= Dan Bellomy =

American organist

Dan Bellomy (1951 – August 29, 2008) was an American organist who performed on pipe and electric organs. Bellomy's theater organ performances were acclaimed for their inclusion of the jazz idiom, and he was at times described as a pure jazz organist. He wrote scripts for and directed several local television shows.

==Biography==
Bellomy was born in Houston, Texas. He began playing the organ at the age of eight. His first television performance was at the age of eleven, and he began a career as a professional musician at age twelve.

He was employed by the Thomas Organ Company as a concert artist promoting their product, and then was with Hammond Organ Company for several years in the same capacity. In 1974 he was the house organist at Casa Mañana, being the first to hold that position, and where the first two of his albums were recorded. His duties there included performing for twenty minutes before every musical comedy performance.

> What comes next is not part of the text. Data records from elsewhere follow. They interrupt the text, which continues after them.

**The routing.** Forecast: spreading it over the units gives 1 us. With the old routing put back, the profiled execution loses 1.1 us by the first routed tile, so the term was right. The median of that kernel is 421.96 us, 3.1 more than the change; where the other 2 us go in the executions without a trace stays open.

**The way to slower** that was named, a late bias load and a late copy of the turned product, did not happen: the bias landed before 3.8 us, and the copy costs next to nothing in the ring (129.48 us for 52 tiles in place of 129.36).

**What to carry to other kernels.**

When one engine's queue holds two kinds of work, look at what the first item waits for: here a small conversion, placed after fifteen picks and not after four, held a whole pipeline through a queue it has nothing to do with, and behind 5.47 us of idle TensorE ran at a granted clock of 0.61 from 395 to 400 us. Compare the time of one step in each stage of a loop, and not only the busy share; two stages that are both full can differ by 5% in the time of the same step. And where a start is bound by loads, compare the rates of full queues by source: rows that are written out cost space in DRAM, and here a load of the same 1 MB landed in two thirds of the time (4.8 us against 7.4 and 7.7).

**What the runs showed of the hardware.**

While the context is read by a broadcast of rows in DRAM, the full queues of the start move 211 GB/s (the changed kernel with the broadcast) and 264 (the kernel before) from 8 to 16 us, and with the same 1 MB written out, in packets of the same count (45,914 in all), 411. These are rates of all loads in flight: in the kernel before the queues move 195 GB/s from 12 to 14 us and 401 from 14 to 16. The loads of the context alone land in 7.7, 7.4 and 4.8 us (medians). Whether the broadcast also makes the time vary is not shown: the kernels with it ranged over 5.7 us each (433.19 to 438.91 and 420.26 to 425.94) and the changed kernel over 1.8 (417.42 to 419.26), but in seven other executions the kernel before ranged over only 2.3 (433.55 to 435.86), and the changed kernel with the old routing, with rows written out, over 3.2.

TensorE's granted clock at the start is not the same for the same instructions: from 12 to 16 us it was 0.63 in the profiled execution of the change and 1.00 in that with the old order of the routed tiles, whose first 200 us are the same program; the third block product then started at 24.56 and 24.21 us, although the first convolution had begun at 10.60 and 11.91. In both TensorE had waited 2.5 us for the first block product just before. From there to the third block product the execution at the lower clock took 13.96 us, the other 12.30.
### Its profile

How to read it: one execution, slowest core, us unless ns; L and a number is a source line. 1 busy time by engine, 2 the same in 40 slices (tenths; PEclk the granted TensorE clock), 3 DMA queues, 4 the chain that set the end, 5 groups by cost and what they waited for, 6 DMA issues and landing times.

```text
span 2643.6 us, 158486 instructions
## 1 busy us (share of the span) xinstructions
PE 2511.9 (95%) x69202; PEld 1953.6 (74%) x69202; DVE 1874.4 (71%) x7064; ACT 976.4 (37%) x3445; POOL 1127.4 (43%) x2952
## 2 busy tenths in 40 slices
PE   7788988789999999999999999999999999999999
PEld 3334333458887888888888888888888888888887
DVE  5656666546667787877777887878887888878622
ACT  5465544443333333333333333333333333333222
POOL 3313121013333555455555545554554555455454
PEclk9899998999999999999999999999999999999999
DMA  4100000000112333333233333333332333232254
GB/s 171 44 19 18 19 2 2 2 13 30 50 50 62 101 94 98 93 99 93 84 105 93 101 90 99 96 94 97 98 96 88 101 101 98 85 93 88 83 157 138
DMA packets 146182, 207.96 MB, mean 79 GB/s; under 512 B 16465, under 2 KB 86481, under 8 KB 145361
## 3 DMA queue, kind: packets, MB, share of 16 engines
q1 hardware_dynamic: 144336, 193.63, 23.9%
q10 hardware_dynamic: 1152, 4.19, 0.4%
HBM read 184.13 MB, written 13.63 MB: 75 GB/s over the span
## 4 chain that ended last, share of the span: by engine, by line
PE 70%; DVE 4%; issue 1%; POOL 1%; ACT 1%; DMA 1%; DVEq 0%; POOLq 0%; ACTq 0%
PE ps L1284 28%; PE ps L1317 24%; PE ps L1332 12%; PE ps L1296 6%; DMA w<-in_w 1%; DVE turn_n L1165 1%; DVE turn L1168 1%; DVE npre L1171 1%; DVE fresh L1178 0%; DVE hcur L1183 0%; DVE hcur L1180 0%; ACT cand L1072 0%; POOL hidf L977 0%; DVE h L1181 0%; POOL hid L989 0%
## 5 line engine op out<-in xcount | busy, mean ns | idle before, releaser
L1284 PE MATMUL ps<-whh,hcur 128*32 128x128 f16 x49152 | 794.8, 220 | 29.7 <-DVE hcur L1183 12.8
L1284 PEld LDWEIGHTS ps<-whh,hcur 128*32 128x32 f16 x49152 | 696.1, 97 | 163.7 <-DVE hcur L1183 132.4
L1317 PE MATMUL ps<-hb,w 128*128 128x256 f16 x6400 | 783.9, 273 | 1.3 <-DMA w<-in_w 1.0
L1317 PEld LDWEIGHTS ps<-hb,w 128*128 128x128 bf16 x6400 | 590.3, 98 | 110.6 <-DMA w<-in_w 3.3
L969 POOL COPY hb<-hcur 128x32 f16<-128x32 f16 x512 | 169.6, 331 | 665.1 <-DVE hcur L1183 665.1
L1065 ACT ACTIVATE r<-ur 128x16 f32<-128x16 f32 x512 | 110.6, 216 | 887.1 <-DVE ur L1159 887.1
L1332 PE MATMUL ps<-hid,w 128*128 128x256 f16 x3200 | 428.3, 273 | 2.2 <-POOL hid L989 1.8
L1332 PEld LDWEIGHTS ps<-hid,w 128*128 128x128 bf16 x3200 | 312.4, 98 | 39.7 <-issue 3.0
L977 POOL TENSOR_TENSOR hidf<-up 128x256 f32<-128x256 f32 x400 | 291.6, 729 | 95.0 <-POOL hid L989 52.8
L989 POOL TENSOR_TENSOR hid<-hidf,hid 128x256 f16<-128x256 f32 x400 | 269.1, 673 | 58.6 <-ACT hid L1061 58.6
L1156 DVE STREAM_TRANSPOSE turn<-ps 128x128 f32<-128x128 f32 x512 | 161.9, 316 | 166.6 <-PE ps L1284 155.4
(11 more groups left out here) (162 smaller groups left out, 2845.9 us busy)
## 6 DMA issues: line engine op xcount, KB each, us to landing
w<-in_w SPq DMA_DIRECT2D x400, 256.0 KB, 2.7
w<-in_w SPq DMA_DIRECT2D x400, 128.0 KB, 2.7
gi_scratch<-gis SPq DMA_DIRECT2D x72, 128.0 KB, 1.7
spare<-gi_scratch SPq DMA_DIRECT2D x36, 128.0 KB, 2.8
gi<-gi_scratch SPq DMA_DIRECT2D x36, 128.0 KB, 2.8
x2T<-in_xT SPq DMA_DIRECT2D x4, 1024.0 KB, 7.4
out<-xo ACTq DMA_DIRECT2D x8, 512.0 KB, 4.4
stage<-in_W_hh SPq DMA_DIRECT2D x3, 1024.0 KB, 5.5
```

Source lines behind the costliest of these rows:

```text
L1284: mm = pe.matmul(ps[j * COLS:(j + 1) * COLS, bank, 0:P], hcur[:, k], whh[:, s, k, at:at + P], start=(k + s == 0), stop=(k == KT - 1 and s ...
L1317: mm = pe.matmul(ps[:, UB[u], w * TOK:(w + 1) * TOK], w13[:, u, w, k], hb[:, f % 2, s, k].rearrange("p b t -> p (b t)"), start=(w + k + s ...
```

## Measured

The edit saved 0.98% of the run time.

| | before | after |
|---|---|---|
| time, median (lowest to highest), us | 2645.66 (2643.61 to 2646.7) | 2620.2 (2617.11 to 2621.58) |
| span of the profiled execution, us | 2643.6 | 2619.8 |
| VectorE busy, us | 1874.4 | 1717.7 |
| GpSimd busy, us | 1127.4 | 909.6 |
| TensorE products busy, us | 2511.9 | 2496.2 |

In 1976 he was residing in Denver, Colorado, and became lead organist of the Organ Grinder Restaurant's satellite location in Denver. His next stint as an organist for a "pizza and pipes" restaurant was in Los Angeles, California, as the Great American Wind Machine. From at least 1985 to 1992 Bellomy was residing in Portland, Oregon. He became a house organist at the flagship Organ Grinder Restaurant in Portland, Oregon. Subsequently, he was a regular performer at Uncle Milt's Pizza in Vancouver, Washington. Bellomy was a featured performer at the 1989 American Theatre Organ Society national convention. While in the Portland metropolitan area he regularly participated in radio broadcasts and supplemented his income by teaching keyboard lessons.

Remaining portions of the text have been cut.